The new experimental expansion has a problem when a value has a data
dependency with an instruction from a previous stage. This is due to
the way we peel out the kernel. To fix that I'm changing the way we
peel out the kernel.
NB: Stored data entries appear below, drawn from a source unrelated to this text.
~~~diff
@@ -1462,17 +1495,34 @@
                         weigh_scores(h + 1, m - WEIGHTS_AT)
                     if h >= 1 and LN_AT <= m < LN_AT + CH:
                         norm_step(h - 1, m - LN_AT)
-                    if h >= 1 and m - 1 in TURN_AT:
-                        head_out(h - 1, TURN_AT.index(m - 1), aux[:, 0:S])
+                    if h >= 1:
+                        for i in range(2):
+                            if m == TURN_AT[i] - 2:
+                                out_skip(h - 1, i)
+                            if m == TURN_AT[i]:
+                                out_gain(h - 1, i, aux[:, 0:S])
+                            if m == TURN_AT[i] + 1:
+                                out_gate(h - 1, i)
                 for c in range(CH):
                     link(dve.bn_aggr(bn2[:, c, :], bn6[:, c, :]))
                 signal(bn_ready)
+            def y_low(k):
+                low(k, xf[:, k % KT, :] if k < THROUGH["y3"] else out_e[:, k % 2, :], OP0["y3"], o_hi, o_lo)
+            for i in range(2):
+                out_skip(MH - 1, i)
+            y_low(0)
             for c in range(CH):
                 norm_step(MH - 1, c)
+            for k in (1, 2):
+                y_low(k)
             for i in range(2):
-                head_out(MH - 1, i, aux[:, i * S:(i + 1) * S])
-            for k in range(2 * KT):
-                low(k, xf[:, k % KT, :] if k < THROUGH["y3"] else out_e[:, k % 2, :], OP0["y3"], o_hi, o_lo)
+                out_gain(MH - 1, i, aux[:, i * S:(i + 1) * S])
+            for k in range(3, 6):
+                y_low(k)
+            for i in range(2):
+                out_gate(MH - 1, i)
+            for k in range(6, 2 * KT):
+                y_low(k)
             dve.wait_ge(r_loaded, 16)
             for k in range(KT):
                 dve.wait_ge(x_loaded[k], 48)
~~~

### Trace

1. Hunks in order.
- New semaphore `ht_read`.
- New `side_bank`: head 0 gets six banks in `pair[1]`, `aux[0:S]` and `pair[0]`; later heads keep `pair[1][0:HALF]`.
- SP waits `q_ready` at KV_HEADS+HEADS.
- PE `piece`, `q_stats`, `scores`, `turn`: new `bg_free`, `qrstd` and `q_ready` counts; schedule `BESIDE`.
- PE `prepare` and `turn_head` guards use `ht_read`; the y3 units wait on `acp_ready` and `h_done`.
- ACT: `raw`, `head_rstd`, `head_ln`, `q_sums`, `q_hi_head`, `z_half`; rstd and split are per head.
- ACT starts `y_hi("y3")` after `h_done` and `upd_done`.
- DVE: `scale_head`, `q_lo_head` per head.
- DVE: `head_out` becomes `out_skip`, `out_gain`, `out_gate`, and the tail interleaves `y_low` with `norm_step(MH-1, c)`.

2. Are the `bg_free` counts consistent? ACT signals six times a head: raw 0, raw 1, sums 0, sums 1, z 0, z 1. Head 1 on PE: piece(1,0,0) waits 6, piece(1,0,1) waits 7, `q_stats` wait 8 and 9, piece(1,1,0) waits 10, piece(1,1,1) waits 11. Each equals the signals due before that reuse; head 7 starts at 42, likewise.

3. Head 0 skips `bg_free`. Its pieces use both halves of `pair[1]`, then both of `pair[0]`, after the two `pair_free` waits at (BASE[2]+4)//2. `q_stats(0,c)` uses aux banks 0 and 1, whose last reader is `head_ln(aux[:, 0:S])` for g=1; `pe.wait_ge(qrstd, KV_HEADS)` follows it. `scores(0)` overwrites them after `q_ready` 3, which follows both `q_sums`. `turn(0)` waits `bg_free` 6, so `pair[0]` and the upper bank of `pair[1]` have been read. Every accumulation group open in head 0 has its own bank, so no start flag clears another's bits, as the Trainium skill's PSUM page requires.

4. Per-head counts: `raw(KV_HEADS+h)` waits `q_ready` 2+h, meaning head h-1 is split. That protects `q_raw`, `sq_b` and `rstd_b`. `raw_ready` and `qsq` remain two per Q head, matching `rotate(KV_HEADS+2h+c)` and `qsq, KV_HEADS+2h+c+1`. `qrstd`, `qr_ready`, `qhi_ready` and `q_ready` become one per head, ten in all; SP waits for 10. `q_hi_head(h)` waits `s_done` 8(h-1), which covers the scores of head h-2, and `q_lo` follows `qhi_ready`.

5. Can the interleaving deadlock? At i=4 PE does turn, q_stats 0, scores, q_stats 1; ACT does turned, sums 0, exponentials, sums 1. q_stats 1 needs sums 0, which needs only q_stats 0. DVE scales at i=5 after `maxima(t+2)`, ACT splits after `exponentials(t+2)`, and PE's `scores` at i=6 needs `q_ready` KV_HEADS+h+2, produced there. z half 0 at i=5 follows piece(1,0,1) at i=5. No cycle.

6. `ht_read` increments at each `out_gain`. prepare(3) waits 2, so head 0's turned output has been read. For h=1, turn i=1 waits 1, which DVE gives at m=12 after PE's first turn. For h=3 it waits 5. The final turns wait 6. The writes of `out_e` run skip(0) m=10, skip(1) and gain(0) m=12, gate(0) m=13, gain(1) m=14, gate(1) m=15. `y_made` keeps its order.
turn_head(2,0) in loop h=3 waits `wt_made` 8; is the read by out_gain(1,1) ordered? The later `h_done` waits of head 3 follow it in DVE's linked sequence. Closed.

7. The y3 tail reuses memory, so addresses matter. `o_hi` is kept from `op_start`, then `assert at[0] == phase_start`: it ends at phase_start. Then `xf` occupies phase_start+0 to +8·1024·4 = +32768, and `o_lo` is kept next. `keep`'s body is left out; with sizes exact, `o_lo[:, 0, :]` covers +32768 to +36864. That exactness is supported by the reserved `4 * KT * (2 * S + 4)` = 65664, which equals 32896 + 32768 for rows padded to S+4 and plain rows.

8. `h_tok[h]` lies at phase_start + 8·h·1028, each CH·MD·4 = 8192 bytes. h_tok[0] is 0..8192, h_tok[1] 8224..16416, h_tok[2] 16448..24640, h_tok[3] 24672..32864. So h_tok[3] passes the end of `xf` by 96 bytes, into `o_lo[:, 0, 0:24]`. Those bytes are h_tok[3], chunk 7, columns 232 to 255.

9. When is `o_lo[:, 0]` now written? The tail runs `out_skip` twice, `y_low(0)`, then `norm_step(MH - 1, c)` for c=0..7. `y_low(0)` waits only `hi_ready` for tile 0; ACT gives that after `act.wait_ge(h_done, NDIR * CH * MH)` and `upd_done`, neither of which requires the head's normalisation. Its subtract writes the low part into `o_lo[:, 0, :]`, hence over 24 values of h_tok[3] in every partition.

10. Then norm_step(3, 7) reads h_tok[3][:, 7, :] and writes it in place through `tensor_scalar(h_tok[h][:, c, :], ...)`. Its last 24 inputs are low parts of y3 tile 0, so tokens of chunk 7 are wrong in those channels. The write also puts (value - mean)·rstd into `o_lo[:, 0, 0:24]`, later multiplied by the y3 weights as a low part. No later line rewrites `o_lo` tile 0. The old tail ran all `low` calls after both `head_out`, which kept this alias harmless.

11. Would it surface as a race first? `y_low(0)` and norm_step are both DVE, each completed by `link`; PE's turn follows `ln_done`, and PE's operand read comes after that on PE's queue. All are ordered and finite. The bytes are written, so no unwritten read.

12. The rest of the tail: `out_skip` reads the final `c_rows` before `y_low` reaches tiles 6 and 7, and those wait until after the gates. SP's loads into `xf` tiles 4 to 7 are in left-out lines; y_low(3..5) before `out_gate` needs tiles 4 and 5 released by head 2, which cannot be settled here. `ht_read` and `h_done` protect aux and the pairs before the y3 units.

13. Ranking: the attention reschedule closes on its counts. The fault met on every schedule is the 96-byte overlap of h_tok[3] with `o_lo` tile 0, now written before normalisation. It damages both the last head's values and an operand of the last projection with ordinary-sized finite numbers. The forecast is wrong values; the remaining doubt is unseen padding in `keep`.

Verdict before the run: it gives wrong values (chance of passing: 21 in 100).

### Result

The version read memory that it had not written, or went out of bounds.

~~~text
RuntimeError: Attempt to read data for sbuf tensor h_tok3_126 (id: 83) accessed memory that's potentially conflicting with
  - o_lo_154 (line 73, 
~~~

We now peel the kernel NumberStage - 1 times.
The code would be correct at this point if we didn't have to handle
cases where the loop iteration is smaller than the number of stages.
To handle this case we move instructions between different epilogues
based on their stage and remap the PHI instructions correctly.

Differential Revision: https://reviews.llvm.org/D69538
---
 llvm/lib/CodeGen/ModuloSchedule.cpp | 150 +++++++++++++++++++++++++++++++-----
 1 file changed, 132 insertions(+), 18 deletions(-)

(limited to 'llvm/lib/CodeGen/ModuloSchedule.cpp')
diff --git a/llvm/lib/CodeGen/ModuloSchedule.cpp b/llvm/lib/CodeGen/ModuloSchedule.cpp
index 98de0816f27..c654f0b616e 100644
--- a/llvm/lib/CodeGen/ModuloSchedule.cpp
+++ b/llvm/lib/CodeGen/ModuloSchedule.cpp
@@ -1582,6 +1582,99 @@ PeelingModuloScheduleExpander::peelKernel(LoopPeelDirection LPD) {
   return NewBB;
 }
 
+void PeelingModuloScheduleExpander::filterInstructions(MachineBasicBlock *MB,
+                                                       int MinStage) {
+  for (auto I = MB->getFirstInstrTerminator()->getReverseIterator();
+       I != std::next(MB->getFirstNonPHI()->getReverseIterator());) {
+    MachineInstr *MI = &*I++;
+    int Stage = getStage(MI);
+    if (Stage == -1 || Stage >= MinStage)
+      continue;
+
+    for (MachineOperand &DefMO : MI->defs()) {
+      SmallVector<std::pair<MachineInstr *, Register>, 4> Subs;
+      for (MachineInstr &UseMI : MRI.use_instructions(DefMO.getReg())) {
+        // Only PHIs can use values from this block by construction.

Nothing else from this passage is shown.